(Beginning of Records for this task)

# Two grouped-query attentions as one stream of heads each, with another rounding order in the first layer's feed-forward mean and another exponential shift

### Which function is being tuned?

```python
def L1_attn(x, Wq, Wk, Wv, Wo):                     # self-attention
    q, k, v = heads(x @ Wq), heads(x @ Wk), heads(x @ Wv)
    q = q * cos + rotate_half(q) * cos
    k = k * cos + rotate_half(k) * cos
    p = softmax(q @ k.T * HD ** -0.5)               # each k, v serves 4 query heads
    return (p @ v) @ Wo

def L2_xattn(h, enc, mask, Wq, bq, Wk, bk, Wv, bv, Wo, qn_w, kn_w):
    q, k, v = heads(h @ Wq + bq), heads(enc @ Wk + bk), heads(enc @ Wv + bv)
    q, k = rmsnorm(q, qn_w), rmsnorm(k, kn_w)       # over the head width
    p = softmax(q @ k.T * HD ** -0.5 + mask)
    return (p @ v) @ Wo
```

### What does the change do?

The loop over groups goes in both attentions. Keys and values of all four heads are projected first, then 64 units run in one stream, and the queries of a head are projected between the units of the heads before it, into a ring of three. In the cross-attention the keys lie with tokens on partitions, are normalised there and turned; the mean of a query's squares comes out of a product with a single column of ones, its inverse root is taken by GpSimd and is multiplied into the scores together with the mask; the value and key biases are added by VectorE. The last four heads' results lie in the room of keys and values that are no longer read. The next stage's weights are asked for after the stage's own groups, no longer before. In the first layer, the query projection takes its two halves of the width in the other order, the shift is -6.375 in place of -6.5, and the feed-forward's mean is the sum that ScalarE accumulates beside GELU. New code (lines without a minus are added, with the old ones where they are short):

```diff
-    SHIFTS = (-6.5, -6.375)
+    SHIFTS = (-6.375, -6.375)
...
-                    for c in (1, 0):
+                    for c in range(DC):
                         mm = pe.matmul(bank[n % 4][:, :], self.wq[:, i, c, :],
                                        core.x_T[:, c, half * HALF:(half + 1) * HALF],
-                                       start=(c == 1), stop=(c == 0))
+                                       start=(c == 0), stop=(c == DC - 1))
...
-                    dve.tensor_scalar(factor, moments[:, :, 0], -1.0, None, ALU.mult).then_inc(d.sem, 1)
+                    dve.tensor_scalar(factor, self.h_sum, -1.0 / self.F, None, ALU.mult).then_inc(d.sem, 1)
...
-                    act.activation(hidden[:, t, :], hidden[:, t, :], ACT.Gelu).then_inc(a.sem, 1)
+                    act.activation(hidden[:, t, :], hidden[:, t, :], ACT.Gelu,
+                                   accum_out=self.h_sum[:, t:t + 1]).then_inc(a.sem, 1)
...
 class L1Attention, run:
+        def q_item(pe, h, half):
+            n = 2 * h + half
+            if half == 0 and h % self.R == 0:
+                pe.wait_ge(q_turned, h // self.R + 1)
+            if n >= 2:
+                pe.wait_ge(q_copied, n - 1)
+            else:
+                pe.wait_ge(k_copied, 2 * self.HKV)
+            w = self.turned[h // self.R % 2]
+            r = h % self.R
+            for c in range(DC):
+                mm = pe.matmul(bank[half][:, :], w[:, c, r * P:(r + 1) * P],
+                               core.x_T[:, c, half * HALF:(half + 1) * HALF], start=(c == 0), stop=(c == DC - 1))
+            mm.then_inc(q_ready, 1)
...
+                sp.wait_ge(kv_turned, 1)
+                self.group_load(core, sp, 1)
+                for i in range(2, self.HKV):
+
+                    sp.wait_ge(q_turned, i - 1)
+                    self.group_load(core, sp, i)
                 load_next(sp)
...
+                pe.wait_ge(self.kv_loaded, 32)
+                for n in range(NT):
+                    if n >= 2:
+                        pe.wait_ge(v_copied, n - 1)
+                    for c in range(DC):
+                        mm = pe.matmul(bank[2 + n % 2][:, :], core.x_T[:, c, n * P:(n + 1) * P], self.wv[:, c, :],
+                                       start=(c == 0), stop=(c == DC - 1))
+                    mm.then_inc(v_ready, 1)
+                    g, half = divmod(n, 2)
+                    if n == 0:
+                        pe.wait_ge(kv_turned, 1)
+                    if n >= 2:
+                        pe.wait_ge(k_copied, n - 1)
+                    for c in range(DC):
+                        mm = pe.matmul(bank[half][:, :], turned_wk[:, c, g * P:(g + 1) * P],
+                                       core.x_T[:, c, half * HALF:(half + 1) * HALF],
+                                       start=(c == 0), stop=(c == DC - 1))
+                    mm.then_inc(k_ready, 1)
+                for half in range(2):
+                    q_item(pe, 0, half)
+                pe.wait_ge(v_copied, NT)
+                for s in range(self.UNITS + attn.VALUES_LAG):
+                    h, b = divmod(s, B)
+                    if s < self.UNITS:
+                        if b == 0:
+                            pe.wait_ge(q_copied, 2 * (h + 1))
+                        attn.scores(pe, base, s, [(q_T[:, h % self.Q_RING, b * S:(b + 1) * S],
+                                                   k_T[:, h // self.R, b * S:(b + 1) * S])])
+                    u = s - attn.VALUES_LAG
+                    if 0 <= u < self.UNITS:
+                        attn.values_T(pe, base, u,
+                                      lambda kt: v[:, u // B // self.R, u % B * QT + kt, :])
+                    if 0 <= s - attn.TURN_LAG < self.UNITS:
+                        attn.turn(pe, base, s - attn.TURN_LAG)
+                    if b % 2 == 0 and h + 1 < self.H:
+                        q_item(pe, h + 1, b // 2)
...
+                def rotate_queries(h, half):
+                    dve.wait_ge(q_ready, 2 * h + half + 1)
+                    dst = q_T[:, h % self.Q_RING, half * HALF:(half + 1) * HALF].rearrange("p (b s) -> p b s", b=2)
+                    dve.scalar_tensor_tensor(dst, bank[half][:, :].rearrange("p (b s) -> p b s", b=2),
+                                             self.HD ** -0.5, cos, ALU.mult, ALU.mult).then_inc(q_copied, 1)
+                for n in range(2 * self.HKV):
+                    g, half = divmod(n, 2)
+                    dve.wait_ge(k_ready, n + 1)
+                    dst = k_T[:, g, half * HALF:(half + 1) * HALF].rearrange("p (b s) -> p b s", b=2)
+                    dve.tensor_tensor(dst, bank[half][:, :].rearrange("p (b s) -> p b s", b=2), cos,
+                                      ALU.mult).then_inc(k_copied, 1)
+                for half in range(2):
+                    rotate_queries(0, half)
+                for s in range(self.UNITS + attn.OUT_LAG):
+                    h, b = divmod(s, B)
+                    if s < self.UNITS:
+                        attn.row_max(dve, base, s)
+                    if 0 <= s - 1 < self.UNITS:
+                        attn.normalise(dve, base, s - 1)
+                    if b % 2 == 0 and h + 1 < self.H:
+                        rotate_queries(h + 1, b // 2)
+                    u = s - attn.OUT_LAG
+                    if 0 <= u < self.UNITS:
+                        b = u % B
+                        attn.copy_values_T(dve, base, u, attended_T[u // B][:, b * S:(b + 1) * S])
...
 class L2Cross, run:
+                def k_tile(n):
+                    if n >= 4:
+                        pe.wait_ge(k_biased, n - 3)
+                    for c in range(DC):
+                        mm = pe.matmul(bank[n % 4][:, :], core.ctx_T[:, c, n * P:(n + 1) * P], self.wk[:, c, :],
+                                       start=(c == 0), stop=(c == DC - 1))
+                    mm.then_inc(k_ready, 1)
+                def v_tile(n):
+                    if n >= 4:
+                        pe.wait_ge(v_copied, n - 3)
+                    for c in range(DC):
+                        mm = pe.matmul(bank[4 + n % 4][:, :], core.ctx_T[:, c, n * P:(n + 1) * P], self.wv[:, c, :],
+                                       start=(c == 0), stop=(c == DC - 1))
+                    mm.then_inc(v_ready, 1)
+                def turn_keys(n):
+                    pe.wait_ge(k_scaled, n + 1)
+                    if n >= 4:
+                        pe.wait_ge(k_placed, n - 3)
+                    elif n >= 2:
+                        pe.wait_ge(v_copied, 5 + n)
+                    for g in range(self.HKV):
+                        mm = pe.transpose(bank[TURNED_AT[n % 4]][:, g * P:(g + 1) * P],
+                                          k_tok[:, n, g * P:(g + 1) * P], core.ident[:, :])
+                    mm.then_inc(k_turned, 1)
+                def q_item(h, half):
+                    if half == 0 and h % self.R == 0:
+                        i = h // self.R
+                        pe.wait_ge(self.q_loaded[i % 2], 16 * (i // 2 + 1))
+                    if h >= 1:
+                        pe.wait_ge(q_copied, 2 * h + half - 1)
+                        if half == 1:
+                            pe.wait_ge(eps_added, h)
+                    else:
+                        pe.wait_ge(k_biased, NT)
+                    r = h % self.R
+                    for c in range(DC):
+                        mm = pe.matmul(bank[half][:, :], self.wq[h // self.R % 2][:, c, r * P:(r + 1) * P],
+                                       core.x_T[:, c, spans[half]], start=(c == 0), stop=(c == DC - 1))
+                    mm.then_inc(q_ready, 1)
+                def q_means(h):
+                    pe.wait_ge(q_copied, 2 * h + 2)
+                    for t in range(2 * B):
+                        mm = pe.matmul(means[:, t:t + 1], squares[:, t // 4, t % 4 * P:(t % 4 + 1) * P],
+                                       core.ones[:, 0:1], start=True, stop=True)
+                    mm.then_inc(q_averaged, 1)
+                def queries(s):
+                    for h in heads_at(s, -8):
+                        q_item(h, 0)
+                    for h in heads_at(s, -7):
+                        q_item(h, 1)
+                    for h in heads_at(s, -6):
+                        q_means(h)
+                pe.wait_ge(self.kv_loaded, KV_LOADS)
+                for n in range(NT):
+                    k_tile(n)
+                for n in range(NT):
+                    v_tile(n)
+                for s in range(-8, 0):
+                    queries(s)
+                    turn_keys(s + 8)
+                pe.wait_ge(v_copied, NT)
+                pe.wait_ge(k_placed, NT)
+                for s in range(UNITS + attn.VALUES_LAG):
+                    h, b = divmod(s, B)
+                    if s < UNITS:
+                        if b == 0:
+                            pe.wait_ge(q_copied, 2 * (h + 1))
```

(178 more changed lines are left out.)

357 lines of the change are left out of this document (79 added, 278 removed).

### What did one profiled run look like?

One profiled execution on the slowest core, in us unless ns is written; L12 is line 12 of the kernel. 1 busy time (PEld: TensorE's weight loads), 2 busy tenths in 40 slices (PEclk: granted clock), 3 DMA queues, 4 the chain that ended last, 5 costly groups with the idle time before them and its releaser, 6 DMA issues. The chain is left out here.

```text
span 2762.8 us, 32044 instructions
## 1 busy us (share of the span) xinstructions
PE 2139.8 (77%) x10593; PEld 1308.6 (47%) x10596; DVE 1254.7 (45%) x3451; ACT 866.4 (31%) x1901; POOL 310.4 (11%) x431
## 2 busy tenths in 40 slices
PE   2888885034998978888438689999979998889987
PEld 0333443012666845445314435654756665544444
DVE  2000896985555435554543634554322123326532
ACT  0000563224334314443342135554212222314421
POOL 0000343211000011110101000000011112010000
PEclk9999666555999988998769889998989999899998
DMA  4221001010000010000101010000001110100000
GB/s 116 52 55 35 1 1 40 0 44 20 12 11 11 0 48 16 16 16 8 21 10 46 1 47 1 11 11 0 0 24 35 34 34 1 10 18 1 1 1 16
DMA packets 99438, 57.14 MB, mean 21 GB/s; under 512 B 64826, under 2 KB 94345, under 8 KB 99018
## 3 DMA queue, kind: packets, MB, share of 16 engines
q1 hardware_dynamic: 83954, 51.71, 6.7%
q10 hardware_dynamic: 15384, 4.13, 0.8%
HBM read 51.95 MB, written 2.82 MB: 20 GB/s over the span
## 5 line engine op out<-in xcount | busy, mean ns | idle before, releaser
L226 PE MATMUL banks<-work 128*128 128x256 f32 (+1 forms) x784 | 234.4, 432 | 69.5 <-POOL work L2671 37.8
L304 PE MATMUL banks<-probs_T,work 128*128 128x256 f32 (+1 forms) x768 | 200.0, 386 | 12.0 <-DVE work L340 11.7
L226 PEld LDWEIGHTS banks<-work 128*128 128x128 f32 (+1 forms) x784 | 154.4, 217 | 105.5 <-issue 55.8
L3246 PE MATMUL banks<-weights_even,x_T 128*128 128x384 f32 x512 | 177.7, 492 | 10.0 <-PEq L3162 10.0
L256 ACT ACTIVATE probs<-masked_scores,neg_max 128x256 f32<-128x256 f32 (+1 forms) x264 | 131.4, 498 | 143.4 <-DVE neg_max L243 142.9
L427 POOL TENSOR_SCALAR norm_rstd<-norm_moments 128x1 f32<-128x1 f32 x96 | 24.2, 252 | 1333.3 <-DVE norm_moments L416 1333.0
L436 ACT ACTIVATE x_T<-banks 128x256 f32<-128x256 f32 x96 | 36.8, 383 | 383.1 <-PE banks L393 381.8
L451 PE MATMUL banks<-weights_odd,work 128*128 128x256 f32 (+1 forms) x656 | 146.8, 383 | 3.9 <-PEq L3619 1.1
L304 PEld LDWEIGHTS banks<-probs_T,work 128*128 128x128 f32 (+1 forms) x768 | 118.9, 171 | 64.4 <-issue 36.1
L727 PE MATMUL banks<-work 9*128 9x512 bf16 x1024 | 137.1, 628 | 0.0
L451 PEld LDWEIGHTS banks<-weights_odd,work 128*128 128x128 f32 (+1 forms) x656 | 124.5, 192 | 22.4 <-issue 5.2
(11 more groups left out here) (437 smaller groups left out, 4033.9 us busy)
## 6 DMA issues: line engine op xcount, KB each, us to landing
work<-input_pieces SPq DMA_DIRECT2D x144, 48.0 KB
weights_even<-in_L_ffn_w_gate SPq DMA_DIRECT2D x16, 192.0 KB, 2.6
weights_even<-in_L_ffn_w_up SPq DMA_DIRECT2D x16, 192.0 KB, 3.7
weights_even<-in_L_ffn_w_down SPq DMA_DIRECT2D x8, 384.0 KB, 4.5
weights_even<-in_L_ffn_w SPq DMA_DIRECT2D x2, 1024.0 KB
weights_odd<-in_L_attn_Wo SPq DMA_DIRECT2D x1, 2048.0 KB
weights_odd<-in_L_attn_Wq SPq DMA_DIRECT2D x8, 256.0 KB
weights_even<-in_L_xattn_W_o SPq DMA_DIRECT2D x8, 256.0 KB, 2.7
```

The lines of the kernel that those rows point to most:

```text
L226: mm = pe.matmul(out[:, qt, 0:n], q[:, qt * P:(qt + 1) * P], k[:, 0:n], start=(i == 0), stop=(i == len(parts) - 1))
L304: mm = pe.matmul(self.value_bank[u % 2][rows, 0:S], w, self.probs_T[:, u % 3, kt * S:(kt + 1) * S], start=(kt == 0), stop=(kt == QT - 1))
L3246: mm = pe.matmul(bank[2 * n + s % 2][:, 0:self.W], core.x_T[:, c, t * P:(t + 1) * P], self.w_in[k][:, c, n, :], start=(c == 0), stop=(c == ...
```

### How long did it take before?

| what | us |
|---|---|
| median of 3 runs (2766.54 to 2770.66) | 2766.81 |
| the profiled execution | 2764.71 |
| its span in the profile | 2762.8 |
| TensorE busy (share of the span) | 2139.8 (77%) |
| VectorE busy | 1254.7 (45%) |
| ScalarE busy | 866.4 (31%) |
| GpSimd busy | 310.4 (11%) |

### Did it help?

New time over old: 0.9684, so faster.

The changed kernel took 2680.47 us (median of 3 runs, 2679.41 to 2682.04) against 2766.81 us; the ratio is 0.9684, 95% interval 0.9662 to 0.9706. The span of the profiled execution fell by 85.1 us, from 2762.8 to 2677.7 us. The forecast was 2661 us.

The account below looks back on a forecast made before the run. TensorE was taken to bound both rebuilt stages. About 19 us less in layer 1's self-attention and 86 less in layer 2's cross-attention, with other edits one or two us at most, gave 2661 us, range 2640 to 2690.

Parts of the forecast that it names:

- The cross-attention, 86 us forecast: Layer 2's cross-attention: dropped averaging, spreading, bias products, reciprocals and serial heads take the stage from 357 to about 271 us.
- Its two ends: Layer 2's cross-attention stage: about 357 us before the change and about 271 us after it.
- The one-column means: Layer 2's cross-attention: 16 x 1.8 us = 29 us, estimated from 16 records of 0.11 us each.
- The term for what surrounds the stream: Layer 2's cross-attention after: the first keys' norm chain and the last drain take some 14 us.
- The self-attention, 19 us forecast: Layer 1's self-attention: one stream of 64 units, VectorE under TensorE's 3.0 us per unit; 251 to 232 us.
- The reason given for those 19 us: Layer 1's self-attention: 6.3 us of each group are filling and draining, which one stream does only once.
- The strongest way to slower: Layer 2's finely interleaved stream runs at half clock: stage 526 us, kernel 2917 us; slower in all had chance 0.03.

(End of Records for this task)

[What is required]
Please count how many lines of the records include "each", giving the number and nothing else.

[Solution below]
5